There is passion in this voice, but no “comforting sentimentality.” She presents truth as she sees it, as if she has no time to waste. She may have been rough and, as Lewis said, “ogreish” in her public writing, but Sayers was also compassionate, in a bracing manner. In a letter to Patricia Flavel, dated December 14, 1948, Sayers urges her to “be precious” to herself because she is “precious to God.” She continues by reflecting on the importance of a practical care for the soul: “You must not do damage to your own soul, or your neighbour’s; you must respect and take all reasonable care of your body and his, because it is God’s property, and should not be treated with careless irreverence.”

There is something holistic in Sayers’s approach to faith. She thinks at all times in terms of relationships and the work to be done. We ought to be mindful of our relationship to God, ourselves, and our neighbor, even our enemy. She sees this as the only way to create a flourishing community, despite the tensions that will arise even within the faith itself.

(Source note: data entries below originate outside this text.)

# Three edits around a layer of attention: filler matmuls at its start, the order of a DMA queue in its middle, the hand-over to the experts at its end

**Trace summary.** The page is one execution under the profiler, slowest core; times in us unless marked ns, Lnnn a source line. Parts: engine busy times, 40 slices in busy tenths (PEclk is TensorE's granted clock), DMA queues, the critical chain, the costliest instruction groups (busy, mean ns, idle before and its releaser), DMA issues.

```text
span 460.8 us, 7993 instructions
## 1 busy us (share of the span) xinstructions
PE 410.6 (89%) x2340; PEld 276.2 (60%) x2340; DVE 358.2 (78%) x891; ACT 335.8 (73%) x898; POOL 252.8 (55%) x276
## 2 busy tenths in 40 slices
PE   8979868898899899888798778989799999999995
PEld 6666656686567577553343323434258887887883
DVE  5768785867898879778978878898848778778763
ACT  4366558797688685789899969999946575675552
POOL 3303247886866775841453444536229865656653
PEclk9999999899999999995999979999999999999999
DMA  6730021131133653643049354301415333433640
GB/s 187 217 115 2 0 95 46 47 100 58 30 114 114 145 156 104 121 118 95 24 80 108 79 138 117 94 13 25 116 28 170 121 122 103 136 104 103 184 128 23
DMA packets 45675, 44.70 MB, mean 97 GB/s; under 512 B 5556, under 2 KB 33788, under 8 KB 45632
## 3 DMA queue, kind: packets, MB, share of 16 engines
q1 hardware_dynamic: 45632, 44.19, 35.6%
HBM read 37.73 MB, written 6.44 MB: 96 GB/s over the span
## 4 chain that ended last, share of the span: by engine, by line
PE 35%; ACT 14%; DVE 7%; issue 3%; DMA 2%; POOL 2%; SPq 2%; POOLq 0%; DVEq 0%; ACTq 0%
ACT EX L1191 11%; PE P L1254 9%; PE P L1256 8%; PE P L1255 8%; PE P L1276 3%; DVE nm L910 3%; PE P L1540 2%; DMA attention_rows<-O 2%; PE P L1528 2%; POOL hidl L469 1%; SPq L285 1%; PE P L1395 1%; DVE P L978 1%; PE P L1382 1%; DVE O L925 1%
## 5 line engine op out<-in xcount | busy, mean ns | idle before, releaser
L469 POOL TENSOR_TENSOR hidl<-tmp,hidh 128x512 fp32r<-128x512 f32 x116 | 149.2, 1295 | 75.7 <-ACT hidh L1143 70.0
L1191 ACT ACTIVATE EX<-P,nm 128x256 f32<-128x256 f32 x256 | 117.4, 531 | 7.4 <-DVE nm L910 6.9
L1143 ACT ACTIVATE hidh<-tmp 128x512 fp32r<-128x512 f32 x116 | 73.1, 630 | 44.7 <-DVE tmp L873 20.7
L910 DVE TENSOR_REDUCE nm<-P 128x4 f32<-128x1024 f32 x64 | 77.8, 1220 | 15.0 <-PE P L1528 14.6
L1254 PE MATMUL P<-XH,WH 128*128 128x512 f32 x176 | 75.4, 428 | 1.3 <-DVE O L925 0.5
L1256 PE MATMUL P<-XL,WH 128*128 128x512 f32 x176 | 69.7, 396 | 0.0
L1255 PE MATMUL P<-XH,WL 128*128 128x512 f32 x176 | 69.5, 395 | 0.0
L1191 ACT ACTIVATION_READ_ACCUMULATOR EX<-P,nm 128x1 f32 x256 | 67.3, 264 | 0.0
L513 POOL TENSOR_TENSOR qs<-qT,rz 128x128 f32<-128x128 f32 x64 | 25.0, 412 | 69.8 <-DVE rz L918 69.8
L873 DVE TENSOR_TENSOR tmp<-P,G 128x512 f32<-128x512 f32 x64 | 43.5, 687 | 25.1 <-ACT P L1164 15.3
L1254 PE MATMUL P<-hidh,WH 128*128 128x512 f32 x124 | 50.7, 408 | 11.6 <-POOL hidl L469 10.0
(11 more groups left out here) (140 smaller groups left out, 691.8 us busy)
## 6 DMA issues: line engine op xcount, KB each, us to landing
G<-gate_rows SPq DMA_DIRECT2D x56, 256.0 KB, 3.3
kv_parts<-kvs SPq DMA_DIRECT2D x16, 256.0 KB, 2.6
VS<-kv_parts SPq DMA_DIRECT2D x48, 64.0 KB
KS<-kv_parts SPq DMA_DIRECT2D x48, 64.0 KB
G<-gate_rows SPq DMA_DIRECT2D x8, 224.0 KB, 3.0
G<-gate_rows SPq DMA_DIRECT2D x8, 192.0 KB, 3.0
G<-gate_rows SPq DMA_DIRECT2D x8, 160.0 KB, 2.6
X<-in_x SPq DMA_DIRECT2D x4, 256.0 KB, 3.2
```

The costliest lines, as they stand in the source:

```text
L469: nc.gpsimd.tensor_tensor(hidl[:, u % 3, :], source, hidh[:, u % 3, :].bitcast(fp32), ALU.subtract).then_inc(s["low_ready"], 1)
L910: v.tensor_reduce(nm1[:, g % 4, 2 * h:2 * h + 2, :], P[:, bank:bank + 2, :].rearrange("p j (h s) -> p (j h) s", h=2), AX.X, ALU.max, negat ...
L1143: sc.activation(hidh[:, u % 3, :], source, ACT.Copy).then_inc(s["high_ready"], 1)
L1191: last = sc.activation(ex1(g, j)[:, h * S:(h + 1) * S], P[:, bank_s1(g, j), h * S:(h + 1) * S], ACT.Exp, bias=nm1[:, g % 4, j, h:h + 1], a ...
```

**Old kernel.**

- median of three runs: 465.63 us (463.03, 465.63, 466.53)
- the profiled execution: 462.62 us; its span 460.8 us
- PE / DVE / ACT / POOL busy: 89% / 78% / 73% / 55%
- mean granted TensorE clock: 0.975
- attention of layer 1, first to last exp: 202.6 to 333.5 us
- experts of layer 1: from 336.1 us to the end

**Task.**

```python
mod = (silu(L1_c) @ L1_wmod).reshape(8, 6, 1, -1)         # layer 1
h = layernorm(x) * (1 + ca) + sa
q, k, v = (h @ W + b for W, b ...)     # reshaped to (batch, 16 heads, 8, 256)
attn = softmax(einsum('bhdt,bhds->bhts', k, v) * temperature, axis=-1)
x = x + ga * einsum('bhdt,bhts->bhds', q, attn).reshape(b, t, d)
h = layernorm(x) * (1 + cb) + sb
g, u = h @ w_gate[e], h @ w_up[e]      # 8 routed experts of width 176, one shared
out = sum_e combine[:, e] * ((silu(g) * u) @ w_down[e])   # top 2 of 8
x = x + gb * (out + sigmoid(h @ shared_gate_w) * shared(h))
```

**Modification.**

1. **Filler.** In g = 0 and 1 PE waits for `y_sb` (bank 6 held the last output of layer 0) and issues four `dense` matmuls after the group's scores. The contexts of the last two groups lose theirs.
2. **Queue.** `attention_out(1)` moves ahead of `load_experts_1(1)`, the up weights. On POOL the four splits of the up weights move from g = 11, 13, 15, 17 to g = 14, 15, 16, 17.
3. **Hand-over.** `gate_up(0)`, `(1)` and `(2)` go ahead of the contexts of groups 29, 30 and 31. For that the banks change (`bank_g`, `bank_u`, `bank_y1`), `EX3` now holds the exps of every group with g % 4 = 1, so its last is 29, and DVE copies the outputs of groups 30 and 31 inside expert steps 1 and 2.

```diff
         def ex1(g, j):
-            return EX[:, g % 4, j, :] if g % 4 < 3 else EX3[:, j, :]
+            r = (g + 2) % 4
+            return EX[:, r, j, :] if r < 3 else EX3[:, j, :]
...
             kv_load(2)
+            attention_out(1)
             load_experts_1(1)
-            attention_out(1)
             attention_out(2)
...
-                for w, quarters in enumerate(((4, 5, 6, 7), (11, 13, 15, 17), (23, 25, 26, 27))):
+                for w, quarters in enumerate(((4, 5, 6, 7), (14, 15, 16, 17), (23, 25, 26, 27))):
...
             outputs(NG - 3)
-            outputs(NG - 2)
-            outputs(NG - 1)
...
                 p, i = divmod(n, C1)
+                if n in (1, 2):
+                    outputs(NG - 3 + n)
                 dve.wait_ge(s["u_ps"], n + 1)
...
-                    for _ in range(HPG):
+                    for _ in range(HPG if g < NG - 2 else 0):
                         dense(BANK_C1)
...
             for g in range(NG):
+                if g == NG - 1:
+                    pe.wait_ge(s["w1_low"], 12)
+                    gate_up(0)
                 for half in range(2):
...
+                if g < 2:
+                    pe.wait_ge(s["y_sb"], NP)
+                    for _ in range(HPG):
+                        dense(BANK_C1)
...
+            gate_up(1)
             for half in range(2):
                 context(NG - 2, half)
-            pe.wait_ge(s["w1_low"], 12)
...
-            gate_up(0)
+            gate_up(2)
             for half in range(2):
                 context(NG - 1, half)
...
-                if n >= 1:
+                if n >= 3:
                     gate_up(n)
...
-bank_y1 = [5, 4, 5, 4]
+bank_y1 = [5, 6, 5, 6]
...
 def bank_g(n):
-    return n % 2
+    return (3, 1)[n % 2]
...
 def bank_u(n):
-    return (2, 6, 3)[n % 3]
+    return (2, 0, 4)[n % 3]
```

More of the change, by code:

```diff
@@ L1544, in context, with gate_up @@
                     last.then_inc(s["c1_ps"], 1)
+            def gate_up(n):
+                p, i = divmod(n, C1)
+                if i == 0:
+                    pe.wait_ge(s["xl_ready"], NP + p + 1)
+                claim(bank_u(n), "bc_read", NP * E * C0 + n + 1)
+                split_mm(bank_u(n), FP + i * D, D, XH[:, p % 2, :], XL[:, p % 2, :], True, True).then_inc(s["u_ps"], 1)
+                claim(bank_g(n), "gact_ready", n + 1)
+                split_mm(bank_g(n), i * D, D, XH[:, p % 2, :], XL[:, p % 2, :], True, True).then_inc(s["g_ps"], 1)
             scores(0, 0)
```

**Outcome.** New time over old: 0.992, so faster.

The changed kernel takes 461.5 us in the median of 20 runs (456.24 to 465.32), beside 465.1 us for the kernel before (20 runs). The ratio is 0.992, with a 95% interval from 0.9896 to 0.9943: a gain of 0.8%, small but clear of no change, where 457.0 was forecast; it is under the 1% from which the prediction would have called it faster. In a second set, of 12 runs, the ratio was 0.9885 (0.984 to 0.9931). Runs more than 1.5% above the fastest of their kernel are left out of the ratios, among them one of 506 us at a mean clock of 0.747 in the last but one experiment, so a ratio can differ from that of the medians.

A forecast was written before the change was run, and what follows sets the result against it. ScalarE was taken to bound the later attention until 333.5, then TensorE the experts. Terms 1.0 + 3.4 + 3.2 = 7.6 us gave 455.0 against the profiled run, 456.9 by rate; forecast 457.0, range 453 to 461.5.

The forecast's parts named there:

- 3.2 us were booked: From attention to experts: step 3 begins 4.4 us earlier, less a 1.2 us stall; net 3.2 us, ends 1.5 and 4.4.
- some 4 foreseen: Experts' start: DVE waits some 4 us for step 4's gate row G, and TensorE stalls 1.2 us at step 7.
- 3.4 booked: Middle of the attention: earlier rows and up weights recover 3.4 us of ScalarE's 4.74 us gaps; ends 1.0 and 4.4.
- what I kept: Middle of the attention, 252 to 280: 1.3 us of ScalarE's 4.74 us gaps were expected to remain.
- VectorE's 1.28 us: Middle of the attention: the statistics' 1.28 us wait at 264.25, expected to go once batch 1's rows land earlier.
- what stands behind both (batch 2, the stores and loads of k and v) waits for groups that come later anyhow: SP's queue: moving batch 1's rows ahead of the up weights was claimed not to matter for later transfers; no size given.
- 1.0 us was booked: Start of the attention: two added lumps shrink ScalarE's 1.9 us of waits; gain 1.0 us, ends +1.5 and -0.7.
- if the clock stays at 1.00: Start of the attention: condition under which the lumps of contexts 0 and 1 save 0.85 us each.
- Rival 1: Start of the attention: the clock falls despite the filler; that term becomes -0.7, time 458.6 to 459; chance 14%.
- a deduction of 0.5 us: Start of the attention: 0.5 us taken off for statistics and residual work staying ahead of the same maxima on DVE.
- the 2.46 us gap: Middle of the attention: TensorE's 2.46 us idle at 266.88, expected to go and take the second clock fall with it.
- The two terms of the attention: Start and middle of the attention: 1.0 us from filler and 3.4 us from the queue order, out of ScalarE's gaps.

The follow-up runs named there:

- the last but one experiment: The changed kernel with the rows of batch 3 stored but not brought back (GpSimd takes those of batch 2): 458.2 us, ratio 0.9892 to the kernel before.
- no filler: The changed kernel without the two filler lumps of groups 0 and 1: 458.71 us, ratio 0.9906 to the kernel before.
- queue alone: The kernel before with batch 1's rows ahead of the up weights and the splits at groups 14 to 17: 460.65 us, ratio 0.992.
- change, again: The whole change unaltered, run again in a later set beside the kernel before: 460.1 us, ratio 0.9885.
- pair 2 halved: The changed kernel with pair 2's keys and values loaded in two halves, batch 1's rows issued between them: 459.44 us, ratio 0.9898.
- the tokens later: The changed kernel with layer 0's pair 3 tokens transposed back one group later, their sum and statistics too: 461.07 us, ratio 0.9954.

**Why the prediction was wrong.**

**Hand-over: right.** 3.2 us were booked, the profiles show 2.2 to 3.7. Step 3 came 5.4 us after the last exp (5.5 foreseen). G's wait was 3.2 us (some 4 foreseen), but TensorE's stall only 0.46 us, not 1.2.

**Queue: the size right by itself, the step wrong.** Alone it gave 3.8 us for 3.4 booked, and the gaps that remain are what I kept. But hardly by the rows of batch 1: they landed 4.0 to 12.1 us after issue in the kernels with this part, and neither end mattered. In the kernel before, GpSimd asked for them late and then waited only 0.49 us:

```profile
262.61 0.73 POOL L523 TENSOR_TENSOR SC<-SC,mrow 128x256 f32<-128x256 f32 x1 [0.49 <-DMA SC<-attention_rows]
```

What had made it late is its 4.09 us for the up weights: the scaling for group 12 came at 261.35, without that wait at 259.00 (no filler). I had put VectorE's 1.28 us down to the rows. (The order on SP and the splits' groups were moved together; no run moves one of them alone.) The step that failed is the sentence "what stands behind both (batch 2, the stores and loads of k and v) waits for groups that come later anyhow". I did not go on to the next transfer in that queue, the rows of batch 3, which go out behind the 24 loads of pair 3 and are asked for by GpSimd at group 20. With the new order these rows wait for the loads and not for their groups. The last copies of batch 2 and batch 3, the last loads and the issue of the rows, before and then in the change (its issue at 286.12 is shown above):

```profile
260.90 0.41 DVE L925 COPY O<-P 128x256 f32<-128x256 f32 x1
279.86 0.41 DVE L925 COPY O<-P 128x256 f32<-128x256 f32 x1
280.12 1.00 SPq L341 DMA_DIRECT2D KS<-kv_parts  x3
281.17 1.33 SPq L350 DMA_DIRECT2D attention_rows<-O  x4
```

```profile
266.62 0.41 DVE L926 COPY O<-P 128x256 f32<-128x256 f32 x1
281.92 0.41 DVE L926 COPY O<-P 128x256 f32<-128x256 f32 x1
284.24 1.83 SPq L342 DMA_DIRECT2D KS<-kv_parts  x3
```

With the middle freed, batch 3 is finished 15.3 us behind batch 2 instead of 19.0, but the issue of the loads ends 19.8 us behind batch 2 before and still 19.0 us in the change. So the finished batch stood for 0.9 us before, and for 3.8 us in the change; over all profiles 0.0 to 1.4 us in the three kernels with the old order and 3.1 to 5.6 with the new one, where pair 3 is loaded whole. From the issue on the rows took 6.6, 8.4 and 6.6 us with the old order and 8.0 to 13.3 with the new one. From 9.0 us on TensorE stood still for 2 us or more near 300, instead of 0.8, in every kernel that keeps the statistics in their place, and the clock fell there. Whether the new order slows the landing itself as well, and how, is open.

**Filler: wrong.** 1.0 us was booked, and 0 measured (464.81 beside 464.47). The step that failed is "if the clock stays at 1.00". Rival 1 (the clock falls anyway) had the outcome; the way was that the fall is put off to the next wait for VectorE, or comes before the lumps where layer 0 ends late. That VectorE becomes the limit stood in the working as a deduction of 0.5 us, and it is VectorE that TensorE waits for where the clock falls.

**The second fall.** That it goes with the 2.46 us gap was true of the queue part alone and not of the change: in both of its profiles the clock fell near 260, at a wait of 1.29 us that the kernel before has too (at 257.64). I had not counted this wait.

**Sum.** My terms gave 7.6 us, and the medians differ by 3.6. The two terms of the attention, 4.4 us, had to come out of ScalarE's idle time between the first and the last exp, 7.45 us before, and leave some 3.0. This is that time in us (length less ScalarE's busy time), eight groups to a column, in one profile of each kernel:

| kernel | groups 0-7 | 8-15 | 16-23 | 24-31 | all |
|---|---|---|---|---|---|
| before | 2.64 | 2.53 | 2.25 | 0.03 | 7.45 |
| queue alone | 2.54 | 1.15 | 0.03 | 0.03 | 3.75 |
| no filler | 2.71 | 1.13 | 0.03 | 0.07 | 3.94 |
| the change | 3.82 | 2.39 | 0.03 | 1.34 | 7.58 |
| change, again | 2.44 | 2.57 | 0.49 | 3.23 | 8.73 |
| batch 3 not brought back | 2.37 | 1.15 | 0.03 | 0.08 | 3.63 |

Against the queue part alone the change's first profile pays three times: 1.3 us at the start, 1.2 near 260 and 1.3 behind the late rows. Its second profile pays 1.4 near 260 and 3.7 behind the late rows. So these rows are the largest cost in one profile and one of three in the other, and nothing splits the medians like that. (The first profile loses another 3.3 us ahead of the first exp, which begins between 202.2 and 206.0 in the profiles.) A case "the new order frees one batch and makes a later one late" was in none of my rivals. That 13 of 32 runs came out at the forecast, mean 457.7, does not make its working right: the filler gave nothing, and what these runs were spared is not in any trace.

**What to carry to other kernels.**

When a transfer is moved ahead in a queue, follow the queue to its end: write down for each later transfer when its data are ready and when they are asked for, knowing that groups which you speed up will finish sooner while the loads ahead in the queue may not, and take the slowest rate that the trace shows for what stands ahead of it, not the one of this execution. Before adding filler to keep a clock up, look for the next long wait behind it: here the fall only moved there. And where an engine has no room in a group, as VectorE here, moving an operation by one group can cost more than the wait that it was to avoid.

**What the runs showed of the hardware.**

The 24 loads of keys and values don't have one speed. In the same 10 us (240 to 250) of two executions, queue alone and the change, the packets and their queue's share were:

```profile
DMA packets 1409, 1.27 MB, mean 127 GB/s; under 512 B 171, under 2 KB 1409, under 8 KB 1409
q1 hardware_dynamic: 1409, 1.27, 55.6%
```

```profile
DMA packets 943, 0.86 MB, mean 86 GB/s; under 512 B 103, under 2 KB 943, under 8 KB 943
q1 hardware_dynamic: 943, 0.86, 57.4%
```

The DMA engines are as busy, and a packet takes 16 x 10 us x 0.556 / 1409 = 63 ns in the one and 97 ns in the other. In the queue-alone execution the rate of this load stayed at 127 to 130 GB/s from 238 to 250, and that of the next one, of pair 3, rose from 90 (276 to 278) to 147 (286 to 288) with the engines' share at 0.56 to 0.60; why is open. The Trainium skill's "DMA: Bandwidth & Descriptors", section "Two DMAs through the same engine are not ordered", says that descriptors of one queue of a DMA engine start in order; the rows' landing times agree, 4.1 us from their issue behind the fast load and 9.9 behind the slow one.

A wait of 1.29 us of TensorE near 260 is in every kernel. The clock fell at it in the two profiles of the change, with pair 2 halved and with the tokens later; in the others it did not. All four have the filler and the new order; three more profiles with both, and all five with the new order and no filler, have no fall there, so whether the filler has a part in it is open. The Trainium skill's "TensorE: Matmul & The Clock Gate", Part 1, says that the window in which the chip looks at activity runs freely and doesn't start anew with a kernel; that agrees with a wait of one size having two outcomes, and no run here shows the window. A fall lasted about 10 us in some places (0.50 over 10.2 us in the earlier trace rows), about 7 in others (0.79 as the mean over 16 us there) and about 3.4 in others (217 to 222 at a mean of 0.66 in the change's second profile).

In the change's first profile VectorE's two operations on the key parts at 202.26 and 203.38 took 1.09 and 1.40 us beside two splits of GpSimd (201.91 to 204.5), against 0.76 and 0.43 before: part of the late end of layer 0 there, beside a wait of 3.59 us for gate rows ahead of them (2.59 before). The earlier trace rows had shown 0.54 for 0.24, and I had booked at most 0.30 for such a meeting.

She writes that “the only true way of serving the community is to be truly in sympathy with the community, to be oneself part of the community and then to serve the work without giving the community another thought. Then the work will endure, because it will be true to itself.”

The present collection of Sayers’s work provides the reader with an excellent introduction not only to the flavor and themes of her writing but to the scope and variety of work she created. Much of what she has written transcends her own time. One case in particular of enduring value is her discussion of our besetting sin of despair or acedia (known by the Desert Fathers as the “noon-day demon”). She writes that “we think that if we are busily rushing about and doing things, we cannot be suffering from Sloth.” But that’s not the case at all. Acedia or Sloth has a way of creeping into our consciousness. According to Sayers, “it is a sin which believes in nothing, cares for nothing, loves nothing, hates nothing, finds purpose in nothing, lives for nothing, and only remains alive because there is nothing it would die for.”

Sayers was very much aware of how existential illusions affect our spiritual lives. Perhaps this is one of the reasons she presented an ungilded truth (and Truth!) that can come across as brisk and unexpected. Perhaps, unlike most people, she saw the significance in not doing “damage to [your] own soul,” and the need to value ourselves and others as appropriately “precious” because God sees us as such. It’s certainly good spiritual advice to remember.  


Emina Melonic is a writer and critic based in Buffalo, New York. Her work has been published in American Greatness, The New Criterion, The Spectator (US), Splice Today, Law and Liberty, Modern Age, and New English Review, among others.